Complete genome sequences of two feline leukemia virus subgroup B isolates with novel recombination sites.

It is generally accepted that all primary isolates of feline leukemia virus (FeLV) contain a subgroup A virus (FeLV-A) that is essential for transmission. In contrast, FeLV-B is thought to arise de novo in the infected animal through RNA recombination events with endogenous FeLV transcripts, presumably through copackaging of RNA from endogenous FeLV and exogenous FeLV-A. Here, we report the complete genome sequences of two novel strains of FeLV-B (FeLV-2518 and FeLV-4314) that were isolated in the absence of FeLV-A. The env genes of these isolates have been characterized previously, and the 3' recombination sites have been identified. We describe herein the 5' recombination breakpoints of each virus. These breakpoints were found to be within the signal peptide of the env gene and the reverse transcriptase-coding region, respectively. This is the first report of a recombination site within the pol gene of an FeLV-B genome and the first genetic characterization of multiple independently arising FeLV-B isolates that have been identified without a functional FeLV-A ancestral virus.

GENOME ANNOUNCEMENT

We recently reported the first known identification of feline leukemia virus subgroup B (FeLV-B) strains isolated without an accompanying subgroup A virus (1). Both isolates, FeLV-2518 and FeLV-4314, were fully infectious in vitro, questioning the previously held assumption that each FeLV-B isolate arises independently within an infected host and is not transmitted further to naïve hosts (2). As full-length, putatively functional, endogenous FeLV (enFeLV) proviruses have been described (3), and other enFeLV loci are known to be transcriptionally active (4–6), it is possible that the genomically intact enFeLV elements are transmitted in a horizontal manner between hosts. Such viruses would present as comprising FeLV-B only in subgroup analyses due to the shared receptor-binding properties of FeLV-B and enFeLV Env proteins (7, 8). The initial genetic characterization and receptor-usage assays of FeLV-2518 and FeLV-4314 indicated they were recombinant FeLV-B viruses. FeLV-2518 also copackaged a defective FeLV subgroup A (FeLV-A) transcript encoding a truncated FeLV-A Env protein (FeLV-2518[A]). The 3′ recombination site of FeLV-4314 was identified 200 bp downstream of the SU/TM cleavage site within the env gene, whereas that of FeLV-2518 was located 100 bp upstream of this motif (1). Both viruses therefore represent independent events, wherein a recombinant virus containing an unknown proportion of endogenously derived genomic sequence sequestered the originally present exogenous virus, potentially through the acquisition of exogenous long terminal repeats (LTRs) and the promoter elements within these domains (9). It was therefore of interest to sequence the remaining components of the FeLV-2518 and FeLV-4314 viral genomes. This would allow for the identification of the 5′ recombination sites and analyses of the relative proportions of each genome that are of endogenous and exogenous origins.

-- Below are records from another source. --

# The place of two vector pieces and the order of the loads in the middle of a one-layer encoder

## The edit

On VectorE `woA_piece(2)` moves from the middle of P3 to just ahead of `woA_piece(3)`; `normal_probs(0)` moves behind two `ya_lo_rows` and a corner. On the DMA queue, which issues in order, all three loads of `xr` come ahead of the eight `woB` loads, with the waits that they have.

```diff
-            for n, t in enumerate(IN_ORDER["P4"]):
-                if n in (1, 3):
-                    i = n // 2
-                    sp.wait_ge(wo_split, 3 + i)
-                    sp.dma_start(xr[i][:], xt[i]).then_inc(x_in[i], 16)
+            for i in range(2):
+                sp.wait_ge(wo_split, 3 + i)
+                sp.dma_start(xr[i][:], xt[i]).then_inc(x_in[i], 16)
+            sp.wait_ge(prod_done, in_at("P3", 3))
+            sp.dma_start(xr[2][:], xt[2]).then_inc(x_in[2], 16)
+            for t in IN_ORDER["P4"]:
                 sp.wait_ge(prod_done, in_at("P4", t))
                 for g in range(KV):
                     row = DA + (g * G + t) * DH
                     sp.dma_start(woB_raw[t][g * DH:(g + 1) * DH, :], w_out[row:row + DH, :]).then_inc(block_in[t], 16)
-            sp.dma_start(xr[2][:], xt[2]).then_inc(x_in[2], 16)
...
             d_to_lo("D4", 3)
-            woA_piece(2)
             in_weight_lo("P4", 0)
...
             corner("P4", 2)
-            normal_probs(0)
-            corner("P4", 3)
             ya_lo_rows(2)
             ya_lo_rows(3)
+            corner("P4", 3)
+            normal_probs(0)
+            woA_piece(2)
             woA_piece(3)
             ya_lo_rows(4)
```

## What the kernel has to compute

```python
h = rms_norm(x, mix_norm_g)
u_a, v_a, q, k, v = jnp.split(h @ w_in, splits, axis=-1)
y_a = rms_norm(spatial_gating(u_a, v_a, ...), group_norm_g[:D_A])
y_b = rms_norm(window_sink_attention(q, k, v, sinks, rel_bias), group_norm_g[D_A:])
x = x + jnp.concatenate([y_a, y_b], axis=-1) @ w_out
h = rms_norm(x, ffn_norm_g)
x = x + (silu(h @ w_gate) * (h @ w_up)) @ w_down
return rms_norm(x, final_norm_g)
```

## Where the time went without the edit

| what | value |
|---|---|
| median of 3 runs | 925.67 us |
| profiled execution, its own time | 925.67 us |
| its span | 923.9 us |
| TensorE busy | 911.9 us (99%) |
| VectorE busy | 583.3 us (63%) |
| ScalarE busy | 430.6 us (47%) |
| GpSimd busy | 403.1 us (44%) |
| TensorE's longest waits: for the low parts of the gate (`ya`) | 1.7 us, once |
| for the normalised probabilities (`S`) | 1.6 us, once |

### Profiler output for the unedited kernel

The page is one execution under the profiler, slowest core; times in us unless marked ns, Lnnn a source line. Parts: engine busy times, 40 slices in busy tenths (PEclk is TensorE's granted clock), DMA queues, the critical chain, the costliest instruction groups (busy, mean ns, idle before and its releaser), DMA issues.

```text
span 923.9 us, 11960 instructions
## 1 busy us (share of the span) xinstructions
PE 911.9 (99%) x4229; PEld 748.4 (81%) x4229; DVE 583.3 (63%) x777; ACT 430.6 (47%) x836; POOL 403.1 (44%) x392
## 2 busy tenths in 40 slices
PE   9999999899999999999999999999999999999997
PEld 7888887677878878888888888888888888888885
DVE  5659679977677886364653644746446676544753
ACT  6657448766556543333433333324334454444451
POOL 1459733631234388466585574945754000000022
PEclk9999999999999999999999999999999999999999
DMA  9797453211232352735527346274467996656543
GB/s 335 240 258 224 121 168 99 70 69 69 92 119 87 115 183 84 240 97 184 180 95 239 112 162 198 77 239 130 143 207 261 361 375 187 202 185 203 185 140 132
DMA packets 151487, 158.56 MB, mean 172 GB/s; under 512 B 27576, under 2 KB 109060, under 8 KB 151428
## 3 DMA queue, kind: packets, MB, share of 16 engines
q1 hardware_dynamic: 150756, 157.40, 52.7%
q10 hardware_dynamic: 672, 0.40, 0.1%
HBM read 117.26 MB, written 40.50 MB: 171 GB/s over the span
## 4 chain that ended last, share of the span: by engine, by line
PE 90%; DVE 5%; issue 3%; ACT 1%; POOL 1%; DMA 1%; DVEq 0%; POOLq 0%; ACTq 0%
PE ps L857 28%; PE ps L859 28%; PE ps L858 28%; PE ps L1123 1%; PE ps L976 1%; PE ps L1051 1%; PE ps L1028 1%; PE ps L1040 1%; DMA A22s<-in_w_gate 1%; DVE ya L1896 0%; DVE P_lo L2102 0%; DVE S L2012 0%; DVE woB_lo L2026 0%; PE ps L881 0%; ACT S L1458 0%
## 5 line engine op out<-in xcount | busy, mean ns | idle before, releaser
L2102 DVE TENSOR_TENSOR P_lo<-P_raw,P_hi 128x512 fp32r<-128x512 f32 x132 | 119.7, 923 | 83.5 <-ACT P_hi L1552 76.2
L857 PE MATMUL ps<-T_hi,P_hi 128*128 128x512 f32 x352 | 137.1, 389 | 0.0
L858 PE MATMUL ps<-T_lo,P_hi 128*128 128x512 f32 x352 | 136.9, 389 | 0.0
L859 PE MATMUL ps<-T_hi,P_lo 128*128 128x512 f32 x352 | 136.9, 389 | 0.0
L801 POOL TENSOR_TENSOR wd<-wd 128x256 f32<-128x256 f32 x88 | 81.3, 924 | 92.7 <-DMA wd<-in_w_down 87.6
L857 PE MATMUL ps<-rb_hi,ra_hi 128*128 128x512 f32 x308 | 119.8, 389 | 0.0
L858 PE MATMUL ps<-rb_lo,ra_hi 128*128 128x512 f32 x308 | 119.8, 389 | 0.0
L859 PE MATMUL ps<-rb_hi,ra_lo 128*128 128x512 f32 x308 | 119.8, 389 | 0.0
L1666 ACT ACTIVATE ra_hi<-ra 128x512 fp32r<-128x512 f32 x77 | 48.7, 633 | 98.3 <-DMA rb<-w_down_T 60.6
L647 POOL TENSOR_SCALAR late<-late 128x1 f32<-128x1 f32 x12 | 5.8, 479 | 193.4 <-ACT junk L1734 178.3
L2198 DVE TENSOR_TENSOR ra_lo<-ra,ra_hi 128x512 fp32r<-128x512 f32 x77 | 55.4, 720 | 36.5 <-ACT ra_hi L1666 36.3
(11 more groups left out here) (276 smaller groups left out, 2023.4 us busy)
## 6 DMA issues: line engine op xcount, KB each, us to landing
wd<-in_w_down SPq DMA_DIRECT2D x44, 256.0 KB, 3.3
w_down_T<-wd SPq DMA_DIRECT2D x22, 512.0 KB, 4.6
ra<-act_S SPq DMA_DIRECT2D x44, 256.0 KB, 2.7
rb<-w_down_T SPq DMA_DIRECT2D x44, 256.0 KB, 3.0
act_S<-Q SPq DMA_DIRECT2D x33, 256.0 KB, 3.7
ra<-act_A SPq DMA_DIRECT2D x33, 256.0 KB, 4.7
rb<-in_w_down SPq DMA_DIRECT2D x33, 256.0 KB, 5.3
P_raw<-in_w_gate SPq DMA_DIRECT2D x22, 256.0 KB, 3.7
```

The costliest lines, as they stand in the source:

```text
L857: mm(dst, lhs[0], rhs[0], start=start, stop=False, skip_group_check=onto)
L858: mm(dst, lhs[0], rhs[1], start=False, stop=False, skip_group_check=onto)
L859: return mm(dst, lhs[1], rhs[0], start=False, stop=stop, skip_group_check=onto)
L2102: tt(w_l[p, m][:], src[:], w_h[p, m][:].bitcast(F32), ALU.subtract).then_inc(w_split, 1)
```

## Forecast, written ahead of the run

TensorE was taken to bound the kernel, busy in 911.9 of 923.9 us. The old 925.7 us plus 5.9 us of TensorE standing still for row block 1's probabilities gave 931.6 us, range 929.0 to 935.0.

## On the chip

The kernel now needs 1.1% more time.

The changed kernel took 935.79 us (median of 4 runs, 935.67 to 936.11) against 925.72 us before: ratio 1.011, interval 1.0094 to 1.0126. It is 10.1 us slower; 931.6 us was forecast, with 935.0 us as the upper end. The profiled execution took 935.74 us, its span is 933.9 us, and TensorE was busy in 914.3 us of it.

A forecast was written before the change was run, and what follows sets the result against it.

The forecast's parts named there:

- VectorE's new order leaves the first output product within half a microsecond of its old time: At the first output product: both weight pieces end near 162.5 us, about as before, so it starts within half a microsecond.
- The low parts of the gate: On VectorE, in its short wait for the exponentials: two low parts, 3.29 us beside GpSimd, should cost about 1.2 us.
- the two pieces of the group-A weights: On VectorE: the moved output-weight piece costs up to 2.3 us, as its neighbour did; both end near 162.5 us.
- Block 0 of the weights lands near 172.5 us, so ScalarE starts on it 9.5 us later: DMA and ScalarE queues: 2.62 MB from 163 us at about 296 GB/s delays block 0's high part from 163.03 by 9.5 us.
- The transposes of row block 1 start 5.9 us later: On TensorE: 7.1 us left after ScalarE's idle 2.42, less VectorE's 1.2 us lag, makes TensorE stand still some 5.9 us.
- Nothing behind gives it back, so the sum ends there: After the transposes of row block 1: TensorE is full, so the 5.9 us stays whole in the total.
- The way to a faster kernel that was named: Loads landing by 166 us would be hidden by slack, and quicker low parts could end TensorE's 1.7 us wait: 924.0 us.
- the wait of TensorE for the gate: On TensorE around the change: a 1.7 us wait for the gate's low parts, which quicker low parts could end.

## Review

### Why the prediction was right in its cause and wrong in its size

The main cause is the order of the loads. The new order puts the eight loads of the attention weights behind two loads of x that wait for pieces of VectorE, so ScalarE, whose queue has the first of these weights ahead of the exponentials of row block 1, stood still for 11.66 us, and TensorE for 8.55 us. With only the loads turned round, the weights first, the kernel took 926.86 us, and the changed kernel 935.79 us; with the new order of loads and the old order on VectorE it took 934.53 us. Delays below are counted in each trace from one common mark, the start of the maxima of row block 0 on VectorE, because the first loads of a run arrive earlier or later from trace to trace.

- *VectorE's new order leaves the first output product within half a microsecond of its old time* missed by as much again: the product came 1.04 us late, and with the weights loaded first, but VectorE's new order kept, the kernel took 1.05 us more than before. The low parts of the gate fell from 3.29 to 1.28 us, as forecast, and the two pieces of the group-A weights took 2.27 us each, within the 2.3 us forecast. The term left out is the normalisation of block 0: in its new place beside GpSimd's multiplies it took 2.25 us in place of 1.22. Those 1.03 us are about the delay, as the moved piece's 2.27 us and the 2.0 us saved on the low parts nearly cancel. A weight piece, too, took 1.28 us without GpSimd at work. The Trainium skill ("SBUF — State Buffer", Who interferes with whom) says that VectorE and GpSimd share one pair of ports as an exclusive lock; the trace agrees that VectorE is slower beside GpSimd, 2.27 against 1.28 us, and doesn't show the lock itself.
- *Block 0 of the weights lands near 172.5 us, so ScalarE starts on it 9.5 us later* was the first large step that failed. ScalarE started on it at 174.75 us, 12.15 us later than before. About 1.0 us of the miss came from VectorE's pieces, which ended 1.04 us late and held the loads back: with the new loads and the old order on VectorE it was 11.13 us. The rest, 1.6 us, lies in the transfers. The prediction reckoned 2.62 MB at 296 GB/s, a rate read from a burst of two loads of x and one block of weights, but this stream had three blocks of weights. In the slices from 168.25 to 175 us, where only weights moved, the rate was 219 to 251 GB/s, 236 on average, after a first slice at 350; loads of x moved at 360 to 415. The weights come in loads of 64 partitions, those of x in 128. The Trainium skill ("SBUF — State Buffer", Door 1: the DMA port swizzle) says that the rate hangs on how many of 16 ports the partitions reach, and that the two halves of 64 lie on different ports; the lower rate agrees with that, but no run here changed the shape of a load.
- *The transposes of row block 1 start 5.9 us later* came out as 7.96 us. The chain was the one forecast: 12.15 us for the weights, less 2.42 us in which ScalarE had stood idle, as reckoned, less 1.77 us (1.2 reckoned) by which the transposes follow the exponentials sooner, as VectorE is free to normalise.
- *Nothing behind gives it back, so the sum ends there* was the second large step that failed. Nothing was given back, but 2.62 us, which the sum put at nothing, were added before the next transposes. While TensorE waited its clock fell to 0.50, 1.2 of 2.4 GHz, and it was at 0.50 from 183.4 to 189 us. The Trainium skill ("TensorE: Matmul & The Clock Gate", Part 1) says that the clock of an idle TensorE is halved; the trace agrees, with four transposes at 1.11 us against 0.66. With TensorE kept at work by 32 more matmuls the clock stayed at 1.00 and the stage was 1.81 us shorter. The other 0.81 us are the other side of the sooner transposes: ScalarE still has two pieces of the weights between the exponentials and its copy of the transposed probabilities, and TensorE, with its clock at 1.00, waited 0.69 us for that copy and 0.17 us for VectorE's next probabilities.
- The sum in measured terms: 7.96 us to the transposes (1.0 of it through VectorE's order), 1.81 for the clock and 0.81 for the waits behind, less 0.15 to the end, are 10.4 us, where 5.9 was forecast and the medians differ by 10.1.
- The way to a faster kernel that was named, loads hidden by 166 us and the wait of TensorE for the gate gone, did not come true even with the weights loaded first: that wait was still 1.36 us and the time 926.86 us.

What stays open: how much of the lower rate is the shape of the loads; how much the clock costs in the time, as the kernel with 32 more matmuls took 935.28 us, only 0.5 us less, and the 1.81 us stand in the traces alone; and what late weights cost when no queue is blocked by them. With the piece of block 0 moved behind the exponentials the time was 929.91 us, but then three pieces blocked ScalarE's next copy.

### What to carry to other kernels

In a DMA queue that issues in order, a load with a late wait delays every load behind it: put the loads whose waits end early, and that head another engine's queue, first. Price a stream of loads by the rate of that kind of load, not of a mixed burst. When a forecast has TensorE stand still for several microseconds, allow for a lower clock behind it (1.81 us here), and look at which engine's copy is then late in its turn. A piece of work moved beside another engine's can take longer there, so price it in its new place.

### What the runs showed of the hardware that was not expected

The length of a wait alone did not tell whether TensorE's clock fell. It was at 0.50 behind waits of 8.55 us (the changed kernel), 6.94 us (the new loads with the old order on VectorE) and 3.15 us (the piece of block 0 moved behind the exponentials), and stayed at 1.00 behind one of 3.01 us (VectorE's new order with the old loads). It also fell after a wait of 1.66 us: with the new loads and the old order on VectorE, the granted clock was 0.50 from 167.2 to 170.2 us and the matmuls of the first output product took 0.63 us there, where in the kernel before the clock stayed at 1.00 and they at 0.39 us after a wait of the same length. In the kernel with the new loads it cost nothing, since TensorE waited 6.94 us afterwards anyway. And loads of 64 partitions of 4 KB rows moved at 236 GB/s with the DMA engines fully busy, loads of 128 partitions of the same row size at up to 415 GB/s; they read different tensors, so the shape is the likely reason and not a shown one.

Viral RNA was isolated from cell-free supernatant from flat epithelial atypia cells and HEK293T cells infected with either FeLV-2518 or FeLV-4314. Multiple overlapping fragments of each viral genome were amplified by PCR using primers specific for both endogenous and exogenous FeLV. A sequence contig was then assembled and annotated by comparison with published enFeLV and exogenous FeLV viral genomes. The 5′ recombination breakpoint of FeLV-2518 was identified in the signal peptide-coding region of the env gene, whereas that of FeLV-4314 was located within the reverse transcriptase (RT)-coding region of the pol open reading frame. The genome of FeLV-4314 therefore contains a significant proportion of endogenously derived sequences, as the majority of Env and approximately half of the RT protein are encoded by enFeLV sequences. The endogenously derived component of a FeLV-B genome was thought previously to be limited to a central 250-bp region within the SU domain of env (10). Given the high nucleotide identity observed between enFeLV elements and exogenous genomes outside the env and LTR domains, FeLV-4314 may phenotypically be classified as a transmissible enFeLV isolate that has acquired exogenous LTR promoter elements. It is not known whether infection with this isolate would be detrimental to a host; endogenous retroviruses rarely display pathogenicities toward their wild-type host (11, 12), although the koala retrovirus, a virus that is in the process of endogenization, causes leukemia in koalas (13). Further studies into the transmission and pathogenic potential of this isolate will allow for the analysis of the respective contributions of the env gene and LTR regions in restricting the horizontal transmission of putatively functional enFeLV proviruses.

Nucleotide sequence accession numbers.

The FeLV-2518 and FeLV-4314 genomic sequences have been deposited in GenBank under accession numbers JF957361 and JF957363, respectively.